China’s last ambitious effort to play the role of global peacemaker dates back to the early 2000s, when it launched Six-Party Talks aimed at reducing North Korea’s nuclear weapons program in return for aid. . The talks, which included the United States, broke down in 2008 when North Korea pulled out despite being heavily dependent on economic support from Beijing.

Achieving a breakthrough in Ukraine would be a tougher task than the deal between Saudi Arabia and Iran, especially since both sides in the war believe there is too much left to play on the battlefield. . Neither showed a tendency to stop fighting.

Beijing nevertheless has an active interest in ending the conflict. The war has put Beijing in a precarious position, forcing Mr. Xi to balance China’s “limitless” partnership with Russia and his own close relationship with Mr. Putin against growing mistrust and tension with the United States and their allies.

Last month, China presented itself as a neutral mediator in calling for a ceasefire and peace talks to end the war in Ukraine. In a 12-point document, the Chinese Foreign Ministry called for a political solution to the conflict and an end to unilateral sanctions. He also appeared to warn Moscow against escalating the conflict with nuclear weapons.

At an event last month marking the first anniversary of the Russian invasion, Mr. Zelensky said he planned to meet with Mr. Xi to discuss China’s ideas on ending the conflict in Ukraine. He also expressed hope that China would not supply arms to Russia – a move the United States has said it believes Beijing is considering, but China has denied.

The Russian government said it shared Beijing’s views on the conflict and welcomed China’s peace proposal.

The first element of the Chinese peace plan, which calls for “respect for the sovereignty of all countries”, is a cornerstone of Beijing’s foreign policy. It is the one that has been tested over the past year by the Russian invasion.

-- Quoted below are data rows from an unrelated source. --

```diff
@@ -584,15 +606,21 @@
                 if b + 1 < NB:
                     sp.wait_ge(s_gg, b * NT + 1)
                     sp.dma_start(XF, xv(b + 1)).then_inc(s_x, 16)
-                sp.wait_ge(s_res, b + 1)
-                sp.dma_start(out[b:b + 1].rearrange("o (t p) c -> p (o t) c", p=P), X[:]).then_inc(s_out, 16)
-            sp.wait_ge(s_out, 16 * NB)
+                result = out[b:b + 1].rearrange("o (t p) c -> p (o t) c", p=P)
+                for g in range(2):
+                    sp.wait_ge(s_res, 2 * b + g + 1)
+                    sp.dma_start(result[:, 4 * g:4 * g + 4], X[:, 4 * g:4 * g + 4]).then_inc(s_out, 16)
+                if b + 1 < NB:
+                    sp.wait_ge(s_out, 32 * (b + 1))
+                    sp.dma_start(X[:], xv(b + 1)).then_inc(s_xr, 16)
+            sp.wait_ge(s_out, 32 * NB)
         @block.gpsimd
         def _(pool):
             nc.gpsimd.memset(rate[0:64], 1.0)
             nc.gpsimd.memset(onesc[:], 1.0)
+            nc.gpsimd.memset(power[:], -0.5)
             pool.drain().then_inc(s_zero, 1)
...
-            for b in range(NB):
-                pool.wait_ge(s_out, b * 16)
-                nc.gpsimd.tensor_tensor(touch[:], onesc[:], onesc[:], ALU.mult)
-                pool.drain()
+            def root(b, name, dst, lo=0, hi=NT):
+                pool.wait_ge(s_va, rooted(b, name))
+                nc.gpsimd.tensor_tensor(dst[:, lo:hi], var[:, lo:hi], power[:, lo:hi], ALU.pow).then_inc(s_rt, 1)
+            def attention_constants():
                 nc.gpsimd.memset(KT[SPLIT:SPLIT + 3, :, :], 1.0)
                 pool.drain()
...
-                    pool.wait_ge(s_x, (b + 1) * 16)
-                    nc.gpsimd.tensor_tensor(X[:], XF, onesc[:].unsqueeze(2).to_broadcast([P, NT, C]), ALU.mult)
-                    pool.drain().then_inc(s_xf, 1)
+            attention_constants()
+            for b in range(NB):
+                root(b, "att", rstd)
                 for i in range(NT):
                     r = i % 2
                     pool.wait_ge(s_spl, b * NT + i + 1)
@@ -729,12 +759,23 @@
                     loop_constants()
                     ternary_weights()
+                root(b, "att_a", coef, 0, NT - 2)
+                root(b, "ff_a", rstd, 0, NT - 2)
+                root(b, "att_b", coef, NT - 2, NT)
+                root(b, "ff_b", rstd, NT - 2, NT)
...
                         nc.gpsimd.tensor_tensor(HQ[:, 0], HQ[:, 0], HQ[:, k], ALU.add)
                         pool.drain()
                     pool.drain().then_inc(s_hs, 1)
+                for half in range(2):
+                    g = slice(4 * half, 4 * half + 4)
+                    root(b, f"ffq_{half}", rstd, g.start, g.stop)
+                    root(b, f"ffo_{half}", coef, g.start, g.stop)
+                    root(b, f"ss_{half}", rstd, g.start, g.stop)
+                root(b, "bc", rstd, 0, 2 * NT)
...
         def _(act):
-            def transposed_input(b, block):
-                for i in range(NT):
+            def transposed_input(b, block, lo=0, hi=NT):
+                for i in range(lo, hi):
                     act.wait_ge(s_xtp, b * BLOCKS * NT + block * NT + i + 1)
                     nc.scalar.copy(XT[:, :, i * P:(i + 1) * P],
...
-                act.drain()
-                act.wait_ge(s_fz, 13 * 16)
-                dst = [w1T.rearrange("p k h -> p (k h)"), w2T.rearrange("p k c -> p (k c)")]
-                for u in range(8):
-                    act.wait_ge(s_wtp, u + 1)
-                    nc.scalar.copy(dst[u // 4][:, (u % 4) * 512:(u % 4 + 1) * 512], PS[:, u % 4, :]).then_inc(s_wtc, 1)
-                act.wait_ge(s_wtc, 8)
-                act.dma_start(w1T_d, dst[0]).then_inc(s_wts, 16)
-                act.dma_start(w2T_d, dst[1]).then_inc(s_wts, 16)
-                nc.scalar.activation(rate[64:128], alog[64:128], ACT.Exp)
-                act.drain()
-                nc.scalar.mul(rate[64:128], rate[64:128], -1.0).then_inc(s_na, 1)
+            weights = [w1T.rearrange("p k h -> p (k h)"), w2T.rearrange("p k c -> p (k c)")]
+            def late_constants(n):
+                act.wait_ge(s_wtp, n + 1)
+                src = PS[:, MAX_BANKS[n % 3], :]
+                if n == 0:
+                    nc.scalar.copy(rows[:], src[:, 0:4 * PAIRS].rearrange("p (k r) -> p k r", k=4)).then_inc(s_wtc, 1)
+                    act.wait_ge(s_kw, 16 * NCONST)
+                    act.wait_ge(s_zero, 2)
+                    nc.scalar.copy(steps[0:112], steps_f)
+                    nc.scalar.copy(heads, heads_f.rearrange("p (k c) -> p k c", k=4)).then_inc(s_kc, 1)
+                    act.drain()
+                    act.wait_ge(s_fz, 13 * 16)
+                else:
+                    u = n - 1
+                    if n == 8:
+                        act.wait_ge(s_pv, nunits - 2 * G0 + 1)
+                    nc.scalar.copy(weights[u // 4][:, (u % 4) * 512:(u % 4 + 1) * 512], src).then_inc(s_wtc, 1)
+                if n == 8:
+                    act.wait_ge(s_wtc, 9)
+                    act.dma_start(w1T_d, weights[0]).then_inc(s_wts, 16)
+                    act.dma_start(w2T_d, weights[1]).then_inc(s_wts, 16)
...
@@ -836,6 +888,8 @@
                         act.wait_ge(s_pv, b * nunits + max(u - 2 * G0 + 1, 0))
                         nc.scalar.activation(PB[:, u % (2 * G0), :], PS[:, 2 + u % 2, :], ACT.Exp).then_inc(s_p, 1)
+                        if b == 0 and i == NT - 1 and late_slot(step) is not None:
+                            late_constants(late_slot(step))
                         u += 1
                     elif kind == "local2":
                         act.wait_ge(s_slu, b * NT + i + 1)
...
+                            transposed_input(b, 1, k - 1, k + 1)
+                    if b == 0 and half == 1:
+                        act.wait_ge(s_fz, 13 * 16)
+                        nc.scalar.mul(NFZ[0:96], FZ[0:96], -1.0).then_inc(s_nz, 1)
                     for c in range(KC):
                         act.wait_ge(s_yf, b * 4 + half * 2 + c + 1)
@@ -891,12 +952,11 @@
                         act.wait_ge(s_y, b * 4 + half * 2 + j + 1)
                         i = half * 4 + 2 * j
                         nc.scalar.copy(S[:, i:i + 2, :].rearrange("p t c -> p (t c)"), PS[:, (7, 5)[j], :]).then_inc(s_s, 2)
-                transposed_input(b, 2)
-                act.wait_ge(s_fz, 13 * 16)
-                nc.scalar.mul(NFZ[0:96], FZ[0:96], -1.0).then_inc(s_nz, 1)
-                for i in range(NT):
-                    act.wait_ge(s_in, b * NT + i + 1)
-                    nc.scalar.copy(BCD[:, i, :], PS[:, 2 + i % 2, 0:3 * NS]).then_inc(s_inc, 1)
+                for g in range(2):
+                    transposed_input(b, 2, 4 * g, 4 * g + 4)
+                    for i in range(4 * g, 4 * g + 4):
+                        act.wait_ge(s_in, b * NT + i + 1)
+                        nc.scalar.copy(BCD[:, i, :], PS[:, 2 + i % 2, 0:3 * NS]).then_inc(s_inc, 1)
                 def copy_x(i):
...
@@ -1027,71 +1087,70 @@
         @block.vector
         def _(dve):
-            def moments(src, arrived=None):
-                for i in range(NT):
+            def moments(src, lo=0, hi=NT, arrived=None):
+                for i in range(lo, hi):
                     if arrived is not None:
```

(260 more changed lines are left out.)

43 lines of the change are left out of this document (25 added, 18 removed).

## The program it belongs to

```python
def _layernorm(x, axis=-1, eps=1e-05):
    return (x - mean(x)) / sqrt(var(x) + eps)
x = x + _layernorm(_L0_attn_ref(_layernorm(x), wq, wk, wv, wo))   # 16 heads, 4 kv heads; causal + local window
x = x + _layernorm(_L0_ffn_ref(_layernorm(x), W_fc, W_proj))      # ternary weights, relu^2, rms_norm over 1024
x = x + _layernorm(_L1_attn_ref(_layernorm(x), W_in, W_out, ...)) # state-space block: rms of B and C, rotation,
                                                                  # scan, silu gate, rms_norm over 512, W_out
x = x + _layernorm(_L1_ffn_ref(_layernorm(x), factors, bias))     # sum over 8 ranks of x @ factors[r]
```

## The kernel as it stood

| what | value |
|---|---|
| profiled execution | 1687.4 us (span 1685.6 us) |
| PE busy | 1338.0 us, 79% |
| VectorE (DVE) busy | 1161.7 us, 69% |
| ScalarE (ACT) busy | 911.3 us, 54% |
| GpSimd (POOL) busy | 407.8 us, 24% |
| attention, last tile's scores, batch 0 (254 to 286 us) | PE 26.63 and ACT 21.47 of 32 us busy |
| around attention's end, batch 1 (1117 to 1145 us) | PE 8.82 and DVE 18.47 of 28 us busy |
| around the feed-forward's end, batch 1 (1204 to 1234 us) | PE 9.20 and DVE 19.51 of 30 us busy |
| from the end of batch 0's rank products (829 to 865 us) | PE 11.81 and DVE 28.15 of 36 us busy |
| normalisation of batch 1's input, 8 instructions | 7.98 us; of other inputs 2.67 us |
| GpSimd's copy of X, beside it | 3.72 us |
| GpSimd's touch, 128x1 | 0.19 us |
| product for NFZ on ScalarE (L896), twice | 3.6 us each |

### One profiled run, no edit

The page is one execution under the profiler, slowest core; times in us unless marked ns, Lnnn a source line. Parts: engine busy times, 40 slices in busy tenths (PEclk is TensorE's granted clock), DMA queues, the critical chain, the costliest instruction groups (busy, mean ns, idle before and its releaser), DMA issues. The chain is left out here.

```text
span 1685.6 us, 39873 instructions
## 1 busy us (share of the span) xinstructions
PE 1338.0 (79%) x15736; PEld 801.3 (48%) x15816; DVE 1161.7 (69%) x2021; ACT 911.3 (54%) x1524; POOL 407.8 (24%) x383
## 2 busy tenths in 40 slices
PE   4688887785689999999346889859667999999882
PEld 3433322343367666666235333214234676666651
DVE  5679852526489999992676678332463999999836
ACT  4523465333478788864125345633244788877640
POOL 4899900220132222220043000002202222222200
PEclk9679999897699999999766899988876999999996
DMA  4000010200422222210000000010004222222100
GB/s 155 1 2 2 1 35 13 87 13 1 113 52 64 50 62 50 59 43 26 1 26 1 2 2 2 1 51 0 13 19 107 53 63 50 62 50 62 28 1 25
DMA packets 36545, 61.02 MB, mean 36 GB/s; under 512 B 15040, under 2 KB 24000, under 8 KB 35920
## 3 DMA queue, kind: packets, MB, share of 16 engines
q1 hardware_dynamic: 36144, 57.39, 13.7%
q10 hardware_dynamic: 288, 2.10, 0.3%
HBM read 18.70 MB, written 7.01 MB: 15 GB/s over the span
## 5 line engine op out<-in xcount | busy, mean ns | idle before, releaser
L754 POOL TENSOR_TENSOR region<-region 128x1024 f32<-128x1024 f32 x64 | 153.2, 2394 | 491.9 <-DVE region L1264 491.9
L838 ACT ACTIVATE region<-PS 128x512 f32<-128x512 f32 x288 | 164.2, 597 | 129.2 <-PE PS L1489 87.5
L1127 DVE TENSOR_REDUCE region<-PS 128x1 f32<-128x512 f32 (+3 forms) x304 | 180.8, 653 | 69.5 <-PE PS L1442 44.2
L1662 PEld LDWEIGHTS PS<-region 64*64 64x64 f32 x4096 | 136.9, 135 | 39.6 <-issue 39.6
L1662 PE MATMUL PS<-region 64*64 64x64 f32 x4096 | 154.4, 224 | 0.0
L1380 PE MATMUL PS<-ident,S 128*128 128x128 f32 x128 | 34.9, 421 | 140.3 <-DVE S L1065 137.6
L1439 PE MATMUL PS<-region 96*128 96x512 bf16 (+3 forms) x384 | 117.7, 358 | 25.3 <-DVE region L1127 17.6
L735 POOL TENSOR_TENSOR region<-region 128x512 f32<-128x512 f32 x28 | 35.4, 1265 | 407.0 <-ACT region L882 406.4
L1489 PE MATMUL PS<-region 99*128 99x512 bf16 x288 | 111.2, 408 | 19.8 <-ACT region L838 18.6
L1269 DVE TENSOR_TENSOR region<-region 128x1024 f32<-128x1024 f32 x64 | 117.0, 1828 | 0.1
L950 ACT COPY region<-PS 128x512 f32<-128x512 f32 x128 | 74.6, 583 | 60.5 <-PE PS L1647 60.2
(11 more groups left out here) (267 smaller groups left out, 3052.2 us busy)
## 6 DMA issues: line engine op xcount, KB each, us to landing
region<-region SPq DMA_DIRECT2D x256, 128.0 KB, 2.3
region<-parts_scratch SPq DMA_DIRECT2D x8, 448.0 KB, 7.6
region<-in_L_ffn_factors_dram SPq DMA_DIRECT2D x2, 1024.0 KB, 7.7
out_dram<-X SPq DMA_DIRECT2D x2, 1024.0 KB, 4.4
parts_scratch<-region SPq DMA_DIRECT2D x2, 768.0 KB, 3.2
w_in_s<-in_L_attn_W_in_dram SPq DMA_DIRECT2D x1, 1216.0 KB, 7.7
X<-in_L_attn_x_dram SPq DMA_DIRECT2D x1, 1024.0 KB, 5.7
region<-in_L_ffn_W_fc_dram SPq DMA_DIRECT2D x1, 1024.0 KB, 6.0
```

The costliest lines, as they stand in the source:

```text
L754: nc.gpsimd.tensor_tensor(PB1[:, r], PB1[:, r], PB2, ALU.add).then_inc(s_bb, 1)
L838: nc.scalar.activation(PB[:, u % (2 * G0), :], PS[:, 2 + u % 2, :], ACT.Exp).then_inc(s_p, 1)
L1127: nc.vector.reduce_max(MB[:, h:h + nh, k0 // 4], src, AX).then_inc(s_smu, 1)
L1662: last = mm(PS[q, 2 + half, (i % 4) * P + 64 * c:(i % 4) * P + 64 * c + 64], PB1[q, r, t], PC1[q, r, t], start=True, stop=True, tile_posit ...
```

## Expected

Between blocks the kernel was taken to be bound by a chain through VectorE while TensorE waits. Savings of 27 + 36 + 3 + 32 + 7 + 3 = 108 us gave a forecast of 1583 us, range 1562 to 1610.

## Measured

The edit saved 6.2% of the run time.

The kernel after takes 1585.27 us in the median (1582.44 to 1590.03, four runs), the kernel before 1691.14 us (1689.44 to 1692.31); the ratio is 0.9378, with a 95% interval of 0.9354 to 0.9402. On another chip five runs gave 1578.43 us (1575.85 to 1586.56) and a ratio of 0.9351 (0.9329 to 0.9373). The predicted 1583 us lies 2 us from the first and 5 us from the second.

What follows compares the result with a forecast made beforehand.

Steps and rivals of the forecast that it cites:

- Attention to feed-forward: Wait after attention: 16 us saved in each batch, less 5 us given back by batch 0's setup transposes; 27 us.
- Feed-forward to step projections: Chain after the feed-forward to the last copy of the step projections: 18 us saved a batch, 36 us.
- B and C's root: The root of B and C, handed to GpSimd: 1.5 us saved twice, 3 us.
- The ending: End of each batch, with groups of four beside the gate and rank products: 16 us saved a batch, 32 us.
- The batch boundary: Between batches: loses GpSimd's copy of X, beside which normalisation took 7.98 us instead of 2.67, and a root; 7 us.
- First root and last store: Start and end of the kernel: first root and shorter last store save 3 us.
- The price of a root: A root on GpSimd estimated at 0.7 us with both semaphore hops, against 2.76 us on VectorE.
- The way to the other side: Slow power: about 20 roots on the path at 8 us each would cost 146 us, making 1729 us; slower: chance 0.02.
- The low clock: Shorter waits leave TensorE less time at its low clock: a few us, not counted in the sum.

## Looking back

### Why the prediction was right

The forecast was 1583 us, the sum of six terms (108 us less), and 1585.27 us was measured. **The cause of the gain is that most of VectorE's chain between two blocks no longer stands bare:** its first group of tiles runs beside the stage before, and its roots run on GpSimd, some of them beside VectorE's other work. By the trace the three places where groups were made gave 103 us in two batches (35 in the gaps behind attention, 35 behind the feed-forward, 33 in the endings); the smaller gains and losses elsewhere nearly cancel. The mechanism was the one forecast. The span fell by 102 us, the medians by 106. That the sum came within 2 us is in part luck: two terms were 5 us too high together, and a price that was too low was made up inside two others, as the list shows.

China officially considers Ukraine a sovereign nation, and MM. Xi and Zelensky had a phone call to mark 30 years of relations between the two nations just weeks before the attack by Russian troops. Yet Beijing has refrained from condemning Russian military action in Ukraine, which it has resisted labeling as an invasion.

Mr. Xi is not known to have spoken with Mr. Zelensky since the start of hostilities, although the Chinese leader has spoken with Mr. Putin on several occasions through video calls and face-to-face meetings. since the start of the war. This included a meeting in Uzbekistan in September on Mr. Xi’s first international trip since the pandemic.

China was Ukraine’s biggest trading partner before the war, importing almost 30% of its maize from the Eastern European country. China has also invested in infrastructure projects in Ukraine, although at least one of them – a railway line linking Kiev’s main airport to the city center – has been abandoned following allegations of corruption.

Trade between China and Ukraine fell 60% in 2022 from a year earlier to $7.6 billion. Meanwhile, trade between Moscow and Beijing rose about 29% from a year earlier to $190 billion, according to official Chinese data. As Russia’s oil and gas sales to Europe have declined, China has emerged as a major buyer. Russia has also started to increase its use of the Chinese currency, the yuan.